Think about it…. The federal reserve is buying $1 TRILLION of houses/year. Of course banks aren’t offering subprime loans. The Federal Gov is offering them and has been since 2008.
And you’re going to risk 30 years of earnings in that environment?
You need your head examined.
Robert Shiller: “Fannie and Freddie Are Propping Up So Much Of The Housing Market”
http://www.cnbc.com/id/101228590
Got Cash? (hint: you’re gonna need it)
This just in; that pee on your back is really rain.
‘3 Ways the Fed Has Helped the Average Joe and Not Just the Rich’
‘You may have seen the recent Wall Street Journal op-ed by former Fed official Andrew Huszar that said “We went on a bond-buying spree that was supposed to help Main Street. Instead, it was a feast for Wall Street.”
‘While these “Confessions of a Quantitative Easer” raised a lot of eyebrows and riled the masses on Main Street, the primary point of the piece is said to be inaccurate.’
“That’s simply not true,” says Hugh Johnson, the CEO of Hugh Johnson Advisors, adding that most people simply don’t understand what the Fed was doing or what its strategy was.’
‘In fact, Johnson says while Wall Street’s benefits are clear and well documented, Main Street has benefitted in three keys ways itself.’
1) Unstable Banks Don’t Lend
2) Stocks and Housing Prices Are Way Up
3) Low Rates Boost Borrowing, Ease Deleveraging
http://finance.yahoo.com/blogs/breakout/3-ways-the-fed-has-helped-the-average-joe-and-not-just-the-rich-152647327.html
1) Don’t borrow. It’s deadly to your financial and physical health.

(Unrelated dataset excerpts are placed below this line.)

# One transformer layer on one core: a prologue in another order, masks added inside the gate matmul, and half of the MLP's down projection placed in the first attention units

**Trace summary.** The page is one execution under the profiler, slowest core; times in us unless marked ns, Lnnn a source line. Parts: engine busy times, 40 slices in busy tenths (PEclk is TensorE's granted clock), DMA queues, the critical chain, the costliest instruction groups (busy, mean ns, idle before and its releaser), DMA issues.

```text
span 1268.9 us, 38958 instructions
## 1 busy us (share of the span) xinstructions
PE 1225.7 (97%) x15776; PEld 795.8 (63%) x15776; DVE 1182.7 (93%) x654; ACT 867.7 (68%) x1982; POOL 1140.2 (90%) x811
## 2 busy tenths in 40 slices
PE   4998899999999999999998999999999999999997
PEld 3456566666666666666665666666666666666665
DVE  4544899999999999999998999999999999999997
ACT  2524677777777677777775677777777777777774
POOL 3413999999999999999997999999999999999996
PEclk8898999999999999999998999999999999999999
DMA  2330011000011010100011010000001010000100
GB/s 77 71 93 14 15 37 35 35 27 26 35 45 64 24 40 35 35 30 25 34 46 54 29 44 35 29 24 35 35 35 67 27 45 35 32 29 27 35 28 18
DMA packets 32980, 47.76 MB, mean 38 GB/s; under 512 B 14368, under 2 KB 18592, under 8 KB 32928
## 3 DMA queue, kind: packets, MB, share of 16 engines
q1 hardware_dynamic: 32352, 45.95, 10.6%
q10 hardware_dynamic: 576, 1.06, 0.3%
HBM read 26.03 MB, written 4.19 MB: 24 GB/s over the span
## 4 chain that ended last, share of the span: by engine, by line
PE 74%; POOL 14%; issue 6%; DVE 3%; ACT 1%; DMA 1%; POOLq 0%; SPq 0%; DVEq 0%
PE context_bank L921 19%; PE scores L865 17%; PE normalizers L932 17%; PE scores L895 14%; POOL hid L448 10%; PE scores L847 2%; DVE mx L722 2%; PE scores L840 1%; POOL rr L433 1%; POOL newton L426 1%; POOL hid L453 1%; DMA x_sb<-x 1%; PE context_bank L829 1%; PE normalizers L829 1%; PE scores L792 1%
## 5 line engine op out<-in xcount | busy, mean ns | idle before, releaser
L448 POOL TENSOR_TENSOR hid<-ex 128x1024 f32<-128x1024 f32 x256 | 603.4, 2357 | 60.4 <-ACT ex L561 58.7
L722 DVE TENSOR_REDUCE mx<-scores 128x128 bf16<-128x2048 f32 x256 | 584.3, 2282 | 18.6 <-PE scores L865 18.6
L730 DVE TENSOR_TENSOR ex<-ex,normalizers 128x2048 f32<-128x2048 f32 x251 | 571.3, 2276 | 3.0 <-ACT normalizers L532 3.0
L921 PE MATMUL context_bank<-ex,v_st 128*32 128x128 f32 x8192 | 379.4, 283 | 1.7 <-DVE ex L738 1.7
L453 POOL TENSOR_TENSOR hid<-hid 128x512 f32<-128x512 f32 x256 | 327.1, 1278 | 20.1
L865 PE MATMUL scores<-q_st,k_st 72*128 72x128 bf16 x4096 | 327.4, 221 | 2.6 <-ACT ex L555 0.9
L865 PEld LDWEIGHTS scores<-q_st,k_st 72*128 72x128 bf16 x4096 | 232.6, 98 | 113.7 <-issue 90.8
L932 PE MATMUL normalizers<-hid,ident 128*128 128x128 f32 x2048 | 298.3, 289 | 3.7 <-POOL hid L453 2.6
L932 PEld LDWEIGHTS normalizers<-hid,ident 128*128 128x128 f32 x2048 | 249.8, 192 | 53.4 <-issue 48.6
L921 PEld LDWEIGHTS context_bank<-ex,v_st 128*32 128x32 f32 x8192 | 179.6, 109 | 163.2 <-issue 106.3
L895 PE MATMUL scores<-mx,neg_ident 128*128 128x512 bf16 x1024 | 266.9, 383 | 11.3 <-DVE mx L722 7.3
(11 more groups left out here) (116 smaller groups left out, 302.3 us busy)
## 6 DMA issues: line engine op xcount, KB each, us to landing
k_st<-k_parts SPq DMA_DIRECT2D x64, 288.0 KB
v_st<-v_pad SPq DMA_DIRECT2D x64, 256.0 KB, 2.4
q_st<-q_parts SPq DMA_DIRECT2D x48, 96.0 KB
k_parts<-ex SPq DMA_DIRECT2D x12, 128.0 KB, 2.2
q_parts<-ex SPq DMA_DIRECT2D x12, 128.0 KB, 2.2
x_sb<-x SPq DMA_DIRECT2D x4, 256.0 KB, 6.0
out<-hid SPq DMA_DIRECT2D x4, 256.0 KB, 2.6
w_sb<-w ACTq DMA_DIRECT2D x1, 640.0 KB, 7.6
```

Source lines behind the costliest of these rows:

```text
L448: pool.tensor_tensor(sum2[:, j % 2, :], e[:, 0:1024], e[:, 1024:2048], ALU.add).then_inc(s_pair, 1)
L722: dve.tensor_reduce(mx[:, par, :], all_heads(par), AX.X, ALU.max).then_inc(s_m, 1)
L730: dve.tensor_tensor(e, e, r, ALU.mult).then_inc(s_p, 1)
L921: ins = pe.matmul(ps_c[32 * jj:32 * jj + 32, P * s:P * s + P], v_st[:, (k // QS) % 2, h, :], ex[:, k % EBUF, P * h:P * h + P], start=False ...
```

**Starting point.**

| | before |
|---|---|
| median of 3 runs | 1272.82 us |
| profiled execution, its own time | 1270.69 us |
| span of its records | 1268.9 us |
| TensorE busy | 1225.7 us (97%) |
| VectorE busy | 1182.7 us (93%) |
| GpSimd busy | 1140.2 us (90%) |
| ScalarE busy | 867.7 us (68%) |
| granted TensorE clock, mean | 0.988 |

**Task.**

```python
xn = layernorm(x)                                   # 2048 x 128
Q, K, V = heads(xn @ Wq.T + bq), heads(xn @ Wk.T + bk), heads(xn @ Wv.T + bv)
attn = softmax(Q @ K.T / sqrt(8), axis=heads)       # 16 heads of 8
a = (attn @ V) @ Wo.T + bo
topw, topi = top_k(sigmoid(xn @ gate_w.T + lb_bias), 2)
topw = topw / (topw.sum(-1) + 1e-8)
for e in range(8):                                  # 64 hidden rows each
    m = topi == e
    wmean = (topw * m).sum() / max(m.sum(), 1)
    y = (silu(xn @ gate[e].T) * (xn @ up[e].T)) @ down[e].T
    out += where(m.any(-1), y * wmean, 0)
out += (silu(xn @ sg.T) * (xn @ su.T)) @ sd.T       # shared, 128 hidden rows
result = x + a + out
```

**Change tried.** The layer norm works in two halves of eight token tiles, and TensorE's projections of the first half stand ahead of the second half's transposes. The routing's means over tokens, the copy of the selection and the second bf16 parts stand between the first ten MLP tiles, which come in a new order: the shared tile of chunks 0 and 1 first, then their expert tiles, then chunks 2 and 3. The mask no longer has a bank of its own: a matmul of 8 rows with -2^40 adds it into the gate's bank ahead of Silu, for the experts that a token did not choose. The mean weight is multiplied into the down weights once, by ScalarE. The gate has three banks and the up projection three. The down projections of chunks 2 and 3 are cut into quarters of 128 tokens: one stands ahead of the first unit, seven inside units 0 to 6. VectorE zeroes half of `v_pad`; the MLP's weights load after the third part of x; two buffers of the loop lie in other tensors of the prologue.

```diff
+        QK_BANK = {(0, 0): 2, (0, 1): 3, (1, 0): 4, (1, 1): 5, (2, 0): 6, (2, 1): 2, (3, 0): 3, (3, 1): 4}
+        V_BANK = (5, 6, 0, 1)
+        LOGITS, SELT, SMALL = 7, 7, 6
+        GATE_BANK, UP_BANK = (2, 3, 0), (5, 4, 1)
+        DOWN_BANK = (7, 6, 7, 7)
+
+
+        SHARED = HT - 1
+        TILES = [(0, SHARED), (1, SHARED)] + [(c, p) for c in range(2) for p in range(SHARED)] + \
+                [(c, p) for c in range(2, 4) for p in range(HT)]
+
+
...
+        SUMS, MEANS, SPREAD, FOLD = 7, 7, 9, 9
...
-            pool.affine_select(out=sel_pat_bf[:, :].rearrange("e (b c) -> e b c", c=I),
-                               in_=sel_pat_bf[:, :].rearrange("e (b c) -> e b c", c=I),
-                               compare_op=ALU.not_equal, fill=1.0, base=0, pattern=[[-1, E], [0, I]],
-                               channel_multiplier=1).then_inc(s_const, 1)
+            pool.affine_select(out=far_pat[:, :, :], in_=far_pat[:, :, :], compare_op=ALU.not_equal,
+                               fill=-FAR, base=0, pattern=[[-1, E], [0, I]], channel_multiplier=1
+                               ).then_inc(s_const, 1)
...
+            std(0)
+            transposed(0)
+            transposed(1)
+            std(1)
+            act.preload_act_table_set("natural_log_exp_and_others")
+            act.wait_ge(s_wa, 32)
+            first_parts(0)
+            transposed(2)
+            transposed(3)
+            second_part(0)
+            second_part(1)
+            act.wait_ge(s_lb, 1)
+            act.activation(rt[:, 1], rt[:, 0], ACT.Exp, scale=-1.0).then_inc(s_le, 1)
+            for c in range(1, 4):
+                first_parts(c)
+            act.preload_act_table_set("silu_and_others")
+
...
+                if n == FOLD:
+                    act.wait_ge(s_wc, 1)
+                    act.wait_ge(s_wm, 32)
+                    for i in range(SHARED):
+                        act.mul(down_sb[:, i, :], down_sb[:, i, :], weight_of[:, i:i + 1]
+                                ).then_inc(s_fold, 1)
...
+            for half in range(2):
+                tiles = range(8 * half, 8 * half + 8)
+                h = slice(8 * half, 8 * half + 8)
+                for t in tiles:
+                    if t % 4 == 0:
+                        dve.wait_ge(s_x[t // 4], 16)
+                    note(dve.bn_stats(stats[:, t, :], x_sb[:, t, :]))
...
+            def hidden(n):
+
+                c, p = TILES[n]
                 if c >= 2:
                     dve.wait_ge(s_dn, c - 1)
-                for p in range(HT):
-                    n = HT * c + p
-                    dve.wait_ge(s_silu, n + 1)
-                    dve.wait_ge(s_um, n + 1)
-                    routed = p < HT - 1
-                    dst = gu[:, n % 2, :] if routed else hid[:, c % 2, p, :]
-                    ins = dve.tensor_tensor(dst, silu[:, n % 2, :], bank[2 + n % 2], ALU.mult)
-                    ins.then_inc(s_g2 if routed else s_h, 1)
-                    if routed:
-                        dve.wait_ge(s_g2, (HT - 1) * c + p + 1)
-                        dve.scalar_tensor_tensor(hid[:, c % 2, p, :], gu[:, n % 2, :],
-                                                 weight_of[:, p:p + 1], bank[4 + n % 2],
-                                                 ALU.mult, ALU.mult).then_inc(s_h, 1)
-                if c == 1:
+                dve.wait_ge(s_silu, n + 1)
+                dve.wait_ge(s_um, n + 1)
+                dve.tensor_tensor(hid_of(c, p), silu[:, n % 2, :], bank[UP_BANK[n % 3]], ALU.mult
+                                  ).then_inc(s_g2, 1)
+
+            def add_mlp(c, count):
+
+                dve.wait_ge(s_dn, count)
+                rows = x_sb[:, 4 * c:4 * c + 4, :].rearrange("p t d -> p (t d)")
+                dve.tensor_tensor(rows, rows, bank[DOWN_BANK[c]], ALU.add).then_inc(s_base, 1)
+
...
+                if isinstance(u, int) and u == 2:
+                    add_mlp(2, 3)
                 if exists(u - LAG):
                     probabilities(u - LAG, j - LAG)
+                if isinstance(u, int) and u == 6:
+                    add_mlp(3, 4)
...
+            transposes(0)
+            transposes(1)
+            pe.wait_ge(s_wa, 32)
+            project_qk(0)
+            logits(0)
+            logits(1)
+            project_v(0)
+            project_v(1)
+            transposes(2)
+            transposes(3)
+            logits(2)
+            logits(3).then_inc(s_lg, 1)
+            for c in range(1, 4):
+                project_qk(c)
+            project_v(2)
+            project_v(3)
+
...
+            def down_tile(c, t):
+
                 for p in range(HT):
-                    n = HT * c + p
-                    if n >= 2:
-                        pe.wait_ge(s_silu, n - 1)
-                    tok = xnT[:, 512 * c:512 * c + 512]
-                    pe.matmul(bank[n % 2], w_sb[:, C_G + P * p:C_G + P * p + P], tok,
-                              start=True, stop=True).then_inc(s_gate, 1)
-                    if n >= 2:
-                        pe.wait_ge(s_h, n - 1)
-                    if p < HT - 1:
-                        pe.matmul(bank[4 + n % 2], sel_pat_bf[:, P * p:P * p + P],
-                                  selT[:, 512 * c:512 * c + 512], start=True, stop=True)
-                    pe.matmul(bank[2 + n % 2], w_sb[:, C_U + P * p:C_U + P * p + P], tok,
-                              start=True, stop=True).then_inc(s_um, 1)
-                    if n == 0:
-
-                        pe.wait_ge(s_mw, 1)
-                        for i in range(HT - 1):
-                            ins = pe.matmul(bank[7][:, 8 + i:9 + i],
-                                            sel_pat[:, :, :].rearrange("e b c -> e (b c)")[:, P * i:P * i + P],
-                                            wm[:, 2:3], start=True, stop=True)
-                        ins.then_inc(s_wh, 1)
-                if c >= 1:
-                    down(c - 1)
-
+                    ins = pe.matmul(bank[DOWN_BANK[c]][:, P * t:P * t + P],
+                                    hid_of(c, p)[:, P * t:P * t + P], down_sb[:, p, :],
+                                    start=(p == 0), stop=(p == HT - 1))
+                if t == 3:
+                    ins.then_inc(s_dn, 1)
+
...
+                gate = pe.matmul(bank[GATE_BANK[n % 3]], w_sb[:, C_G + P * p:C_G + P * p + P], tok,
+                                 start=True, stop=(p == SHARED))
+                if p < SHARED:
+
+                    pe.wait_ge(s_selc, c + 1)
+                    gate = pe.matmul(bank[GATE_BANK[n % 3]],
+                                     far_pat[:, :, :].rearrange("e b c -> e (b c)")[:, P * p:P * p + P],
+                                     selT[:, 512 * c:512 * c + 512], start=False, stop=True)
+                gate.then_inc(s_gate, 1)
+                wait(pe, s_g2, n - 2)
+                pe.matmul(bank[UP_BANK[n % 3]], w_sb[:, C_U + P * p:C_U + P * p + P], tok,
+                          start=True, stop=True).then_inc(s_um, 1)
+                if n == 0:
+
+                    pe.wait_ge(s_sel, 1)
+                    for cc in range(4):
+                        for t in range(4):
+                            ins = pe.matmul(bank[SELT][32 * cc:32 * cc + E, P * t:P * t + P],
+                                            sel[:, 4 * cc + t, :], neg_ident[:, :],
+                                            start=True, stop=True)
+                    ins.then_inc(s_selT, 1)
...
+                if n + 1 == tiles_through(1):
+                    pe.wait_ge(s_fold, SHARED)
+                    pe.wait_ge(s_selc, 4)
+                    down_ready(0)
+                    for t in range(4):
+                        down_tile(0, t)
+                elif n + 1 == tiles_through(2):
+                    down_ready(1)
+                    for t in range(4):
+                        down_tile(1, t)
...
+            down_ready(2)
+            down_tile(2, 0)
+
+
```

2) Inflated housing prices make everyone poor.
3) See Item #1.
I don’t get #3 on Johnsons benefit sheet. People are only deleveraging through strategic walks and foreclosures. Those who are boosting their borrowing are using the money for $1,000 faucets.
He works for Wall Street. What else is there to get?
He should go pick out a nice congressman. The Joneses have TWO congressmen!
‘We don’t feel sorry for the banks. Look at the bailouts they got. … They have insurance for this kind of stuff.’
Hughes said he’s ‘not ashamed’ of the foreclosure of his house now and of his bankruptcy a year ago. ‘I just did what I had to do,’ he said. ‘… Just like anybody else.’”
Yeah Hughes, don’t cry a river over the banks. And don’t worry about joe taxpayer who will be picking up the tab for your “strategic” walk! The towns books are toast if he becomes mayor! It’s ALWAYS best to party with Other Peoples Money.
Reuters: “A new wave of U.S. mortgage trouble threatens”
http://www.reuters.com/article/2013/11/26/us-usa-mortgages-homeequity-insight-idUSBRE9AP05J20131126
“U.S. borrowers are increasingly missing payments on home equity lines of credit they took out during the housing bubble, a trend that could deal another blow to the country’s biggest banks.
The loans are a problem now because an increasing number are hitting their 10-year anniversary, at which point borrowers usually must start paying down the principal on the loans as well as the interest they had been paying all along.”
It’s going to be difficult for millions to now actually pay for their house. Buckle up for another loosing of Subprime Loan Defaults.
Telegraphing Housing Collapse II
Reuters- “U.S. house price gains to downshift abruptly next year”
http://www.reuters.com/article/2013/11/26/us-property-poll-usa-idUSBRE9AP0YT20131126
price gains won’t pick up again “for years to come.”
LOLZ. When an establishment housing inflationista says something like this, you know there’s going to be big price movement.
Will investors try to dump their ‘holdings’ before price declines are common knowledge?